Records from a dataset
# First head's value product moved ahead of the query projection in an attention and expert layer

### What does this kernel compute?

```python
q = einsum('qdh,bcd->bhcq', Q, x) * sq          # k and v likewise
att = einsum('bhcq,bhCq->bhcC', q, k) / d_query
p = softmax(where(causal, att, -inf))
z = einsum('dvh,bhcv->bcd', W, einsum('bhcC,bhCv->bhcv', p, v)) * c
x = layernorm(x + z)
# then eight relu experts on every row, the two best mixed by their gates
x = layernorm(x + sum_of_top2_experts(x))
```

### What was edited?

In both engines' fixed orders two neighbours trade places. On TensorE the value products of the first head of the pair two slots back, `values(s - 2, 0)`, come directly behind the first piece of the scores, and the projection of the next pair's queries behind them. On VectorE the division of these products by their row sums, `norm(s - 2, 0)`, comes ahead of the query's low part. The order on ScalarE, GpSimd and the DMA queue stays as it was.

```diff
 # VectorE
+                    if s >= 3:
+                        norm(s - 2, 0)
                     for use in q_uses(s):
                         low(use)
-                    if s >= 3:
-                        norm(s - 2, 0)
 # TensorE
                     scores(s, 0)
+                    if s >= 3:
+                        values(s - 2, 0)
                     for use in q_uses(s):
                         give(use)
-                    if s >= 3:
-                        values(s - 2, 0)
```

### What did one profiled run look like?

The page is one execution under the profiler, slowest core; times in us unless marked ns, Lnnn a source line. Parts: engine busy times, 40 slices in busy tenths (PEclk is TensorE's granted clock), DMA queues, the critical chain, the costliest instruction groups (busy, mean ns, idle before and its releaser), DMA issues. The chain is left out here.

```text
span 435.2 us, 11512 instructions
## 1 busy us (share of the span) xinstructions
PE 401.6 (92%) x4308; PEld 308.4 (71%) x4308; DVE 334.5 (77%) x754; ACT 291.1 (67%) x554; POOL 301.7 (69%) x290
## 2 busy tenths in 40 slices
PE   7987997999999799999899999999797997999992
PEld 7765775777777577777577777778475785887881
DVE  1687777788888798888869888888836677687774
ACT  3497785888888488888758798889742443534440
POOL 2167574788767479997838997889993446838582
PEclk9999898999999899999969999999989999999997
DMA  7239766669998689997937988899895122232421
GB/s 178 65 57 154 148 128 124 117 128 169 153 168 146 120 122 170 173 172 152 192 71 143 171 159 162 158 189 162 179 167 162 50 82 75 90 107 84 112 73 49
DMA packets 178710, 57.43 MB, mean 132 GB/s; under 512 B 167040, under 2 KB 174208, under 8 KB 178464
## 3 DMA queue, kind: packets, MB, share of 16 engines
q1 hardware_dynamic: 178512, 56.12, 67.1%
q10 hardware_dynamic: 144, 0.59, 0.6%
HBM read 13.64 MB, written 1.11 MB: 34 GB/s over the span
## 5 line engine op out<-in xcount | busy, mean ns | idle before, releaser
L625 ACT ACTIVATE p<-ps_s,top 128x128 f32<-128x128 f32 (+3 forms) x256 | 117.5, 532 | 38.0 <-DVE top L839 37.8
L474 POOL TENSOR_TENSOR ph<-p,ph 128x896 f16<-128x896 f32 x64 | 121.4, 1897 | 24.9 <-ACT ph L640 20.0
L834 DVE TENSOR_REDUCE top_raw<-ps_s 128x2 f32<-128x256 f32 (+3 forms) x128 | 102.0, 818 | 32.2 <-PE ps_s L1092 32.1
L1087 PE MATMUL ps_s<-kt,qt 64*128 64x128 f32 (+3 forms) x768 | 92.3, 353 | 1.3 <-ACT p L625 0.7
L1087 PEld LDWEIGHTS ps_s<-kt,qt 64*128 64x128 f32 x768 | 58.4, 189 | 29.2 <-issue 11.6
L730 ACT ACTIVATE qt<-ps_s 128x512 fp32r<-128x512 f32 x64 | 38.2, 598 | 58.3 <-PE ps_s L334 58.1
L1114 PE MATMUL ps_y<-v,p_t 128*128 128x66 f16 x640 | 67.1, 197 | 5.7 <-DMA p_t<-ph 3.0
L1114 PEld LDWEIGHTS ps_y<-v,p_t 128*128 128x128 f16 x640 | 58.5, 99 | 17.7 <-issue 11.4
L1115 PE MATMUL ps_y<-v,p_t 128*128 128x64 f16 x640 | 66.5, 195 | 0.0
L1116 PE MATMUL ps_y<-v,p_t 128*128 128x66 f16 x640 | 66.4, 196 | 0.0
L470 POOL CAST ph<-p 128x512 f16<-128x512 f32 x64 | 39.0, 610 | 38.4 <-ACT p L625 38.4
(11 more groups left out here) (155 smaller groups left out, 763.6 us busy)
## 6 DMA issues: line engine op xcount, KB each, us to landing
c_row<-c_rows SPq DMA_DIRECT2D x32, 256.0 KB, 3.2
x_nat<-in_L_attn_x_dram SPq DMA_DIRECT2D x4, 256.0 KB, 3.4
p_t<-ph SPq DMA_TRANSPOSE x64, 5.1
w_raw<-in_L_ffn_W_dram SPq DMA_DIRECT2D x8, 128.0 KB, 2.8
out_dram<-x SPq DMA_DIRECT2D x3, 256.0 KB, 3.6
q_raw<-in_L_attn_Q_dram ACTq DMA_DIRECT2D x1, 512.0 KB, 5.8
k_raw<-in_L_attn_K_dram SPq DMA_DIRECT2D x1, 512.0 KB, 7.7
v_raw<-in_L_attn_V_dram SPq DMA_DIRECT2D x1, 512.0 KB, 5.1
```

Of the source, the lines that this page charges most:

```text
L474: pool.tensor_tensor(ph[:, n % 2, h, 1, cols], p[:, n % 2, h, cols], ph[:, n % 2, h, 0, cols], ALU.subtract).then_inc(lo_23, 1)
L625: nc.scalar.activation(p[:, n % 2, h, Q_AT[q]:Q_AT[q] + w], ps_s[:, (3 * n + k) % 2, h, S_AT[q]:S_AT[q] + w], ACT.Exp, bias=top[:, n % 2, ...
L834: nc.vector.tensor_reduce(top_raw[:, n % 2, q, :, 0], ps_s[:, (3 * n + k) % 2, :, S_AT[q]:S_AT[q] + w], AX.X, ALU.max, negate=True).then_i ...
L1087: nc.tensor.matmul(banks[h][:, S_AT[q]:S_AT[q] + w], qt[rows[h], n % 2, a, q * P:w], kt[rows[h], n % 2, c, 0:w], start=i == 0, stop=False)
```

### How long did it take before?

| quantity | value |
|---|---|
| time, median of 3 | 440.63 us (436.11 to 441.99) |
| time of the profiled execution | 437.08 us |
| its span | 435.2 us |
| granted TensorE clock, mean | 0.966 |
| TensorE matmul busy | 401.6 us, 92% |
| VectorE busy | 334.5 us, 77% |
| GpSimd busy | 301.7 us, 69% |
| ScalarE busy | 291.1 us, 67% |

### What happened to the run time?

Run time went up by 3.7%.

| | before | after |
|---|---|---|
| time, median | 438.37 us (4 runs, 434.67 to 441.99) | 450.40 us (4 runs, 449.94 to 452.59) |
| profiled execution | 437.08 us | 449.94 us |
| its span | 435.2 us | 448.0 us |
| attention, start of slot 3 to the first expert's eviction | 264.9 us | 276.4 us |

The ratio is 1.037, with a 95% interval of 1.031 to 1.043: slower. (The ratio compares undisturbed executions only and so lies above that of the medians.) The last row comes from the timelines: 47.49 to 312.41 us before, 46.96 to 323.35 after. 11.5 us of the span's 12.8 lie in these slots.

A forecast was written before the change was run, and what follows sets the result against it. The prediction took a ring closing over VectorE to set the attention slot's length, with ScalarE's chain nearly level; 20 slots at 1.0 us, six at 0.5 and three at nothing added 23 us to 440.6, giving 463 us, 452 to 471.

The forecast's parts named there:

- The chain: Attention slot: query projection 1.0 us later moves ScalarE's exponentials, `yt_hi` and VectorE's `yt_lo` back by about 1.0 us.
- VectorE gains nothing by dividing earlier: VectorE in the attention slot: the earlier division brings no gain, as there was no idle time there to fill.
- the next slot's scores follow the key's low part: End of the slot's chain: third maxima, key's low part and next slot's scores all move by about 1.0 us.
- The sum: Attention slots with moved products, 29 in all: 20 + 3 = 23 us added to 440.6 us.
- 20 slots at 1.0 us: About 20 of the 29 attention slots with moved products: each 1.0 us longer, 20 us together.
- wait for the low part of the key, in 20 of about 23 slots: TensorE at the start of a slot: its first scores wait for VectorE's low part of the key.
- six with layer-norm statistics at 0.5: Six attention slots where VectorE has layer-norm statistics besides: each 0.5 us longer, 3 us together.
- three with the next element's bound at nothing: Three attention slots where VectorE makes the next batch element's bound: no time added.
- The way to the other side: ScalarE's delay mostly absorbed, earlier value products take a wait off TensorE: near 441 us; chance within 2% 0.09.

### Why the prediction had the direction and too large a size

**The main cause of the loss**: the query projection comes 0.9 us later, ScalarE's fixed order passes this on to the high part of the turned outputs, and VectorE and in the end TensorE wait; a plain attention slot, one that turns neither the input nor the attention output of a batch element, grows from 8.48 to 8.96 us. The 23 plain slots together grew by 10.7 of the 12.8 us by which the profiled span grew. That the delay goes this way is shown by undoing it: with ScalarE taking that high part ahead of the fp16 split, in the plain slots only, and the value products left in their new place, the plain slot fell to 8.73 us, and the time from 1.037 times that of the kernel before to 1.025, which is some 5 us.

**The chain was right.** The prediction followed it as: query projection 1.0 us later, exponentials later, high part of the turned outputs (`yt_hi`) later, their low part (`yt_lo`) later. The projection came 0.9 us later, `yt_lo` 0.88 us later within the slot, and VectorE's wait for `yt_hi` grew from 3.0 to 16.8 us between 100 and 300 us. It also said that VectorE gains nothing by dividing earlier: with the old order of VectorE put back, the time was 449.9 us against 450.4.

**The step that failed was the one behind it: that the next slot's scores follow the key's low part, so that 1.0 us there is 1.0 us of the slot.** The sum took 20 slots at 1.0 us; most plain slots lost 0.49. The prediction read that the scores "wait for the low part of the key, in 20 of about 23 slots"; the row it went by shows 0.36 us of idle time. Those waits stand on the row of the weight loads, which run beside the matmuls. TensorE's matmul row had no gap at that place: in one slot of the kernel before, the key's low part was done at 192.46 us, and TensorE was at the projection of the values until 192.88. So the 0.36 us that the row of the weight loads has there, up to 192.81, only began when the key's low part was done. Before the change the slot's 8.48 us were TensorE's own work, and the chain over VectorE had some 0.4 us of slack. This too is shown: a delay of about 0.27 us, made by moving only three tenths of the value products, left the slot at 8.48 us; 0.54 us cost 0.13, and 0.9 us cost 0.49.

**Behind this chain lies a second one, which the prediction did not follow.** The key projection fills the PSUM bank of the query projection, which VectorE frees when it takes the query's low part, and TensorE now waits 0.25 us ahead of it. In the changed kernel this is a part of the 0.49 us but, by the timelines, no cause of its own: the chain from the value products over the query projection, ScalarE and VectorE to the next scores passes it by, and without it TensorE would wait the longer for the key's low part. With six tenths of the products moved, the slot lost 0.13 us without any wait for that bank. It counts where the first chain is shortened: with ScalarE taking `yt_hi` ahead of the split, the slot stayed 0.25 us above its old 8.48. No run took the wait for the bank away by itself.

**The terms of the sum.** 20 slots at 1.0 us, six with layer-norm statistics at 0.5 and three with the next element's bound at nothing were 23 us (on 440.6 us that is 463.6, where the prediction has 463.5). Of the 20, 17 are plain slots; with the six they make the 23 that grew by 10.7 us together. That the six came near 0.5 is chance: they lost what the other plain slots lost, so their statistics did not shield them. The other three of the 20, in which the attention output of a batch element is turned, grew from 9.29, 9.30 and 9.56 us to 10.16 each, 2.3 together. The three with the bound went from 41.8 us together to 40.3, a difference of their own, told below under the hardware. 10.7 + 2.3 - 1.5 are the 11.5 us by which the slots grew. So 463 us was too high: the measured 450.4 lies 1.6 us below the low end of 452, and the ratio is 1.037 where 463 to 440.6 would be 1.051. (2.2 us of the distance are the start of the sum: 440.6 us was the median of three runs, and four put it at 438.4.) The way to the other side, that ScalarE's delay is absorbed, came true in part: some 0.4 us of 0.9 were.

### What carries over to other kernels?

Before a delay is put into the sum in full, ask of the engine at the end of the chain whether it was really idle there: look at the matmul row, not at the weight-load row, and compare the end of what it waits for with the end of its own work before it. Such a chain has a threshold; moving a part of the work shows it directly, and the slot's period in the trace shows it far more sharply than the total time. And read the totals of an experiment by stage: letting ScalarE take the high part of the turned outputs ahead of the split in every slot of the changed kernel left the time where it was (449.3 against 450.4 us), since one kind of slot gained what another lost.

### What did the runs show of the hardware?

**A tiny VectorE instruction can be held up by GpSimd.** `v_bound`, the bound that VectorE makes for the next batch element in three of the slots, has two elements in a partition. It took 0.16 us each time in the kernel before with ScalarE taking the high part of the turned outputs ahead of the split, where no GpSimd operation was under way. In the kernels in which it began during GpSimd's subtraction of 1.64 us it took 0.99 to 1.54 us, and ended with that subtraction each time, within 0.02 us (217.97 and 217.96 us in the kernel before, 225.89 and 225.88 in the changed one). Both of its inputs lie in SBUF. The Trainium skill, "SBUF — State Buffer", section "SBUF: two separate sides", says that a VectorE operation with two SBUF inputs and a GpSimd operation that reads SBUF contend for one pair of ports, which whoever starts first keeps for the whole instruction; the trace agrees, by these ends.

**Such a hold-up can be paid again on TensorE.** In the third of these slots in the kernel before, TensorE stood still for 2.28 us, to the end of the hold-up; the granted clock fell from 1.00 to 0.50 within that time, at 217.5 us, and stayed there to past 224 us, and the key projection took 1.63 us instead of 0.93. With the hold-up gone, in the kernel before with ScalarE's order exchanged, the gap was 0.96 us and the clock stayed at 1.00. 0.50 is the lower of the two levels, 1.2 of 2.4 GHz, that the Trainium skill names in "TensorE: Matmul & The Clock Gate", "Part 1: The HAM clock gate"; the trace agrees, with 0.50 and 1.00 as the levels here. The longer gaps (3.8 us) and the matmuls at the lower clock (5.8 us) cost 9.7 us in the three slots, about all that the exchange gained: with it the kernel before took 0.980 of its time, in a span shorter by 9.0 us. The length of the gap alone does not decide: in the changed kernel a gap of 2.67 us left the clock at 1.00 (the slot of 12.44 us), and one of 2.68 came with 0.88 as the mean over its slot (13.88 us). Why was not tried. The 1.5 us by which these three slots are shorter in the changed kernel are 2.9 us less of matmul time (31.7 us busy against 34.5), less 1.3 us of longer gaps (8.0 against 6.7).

* [DIRECTIONS FOR THIS TASK] Scan the records for lines that hold "packets", and reproduce each one you find.

* [WRITTEN REPLY]
DMA packets 178710, 57.43 MB, mean 132 GB/s; under 512 B 167040, under 2 KB 174208, under 8 KB 178464
## 3 DMA queue, kind: packets, MB, share of 16 engines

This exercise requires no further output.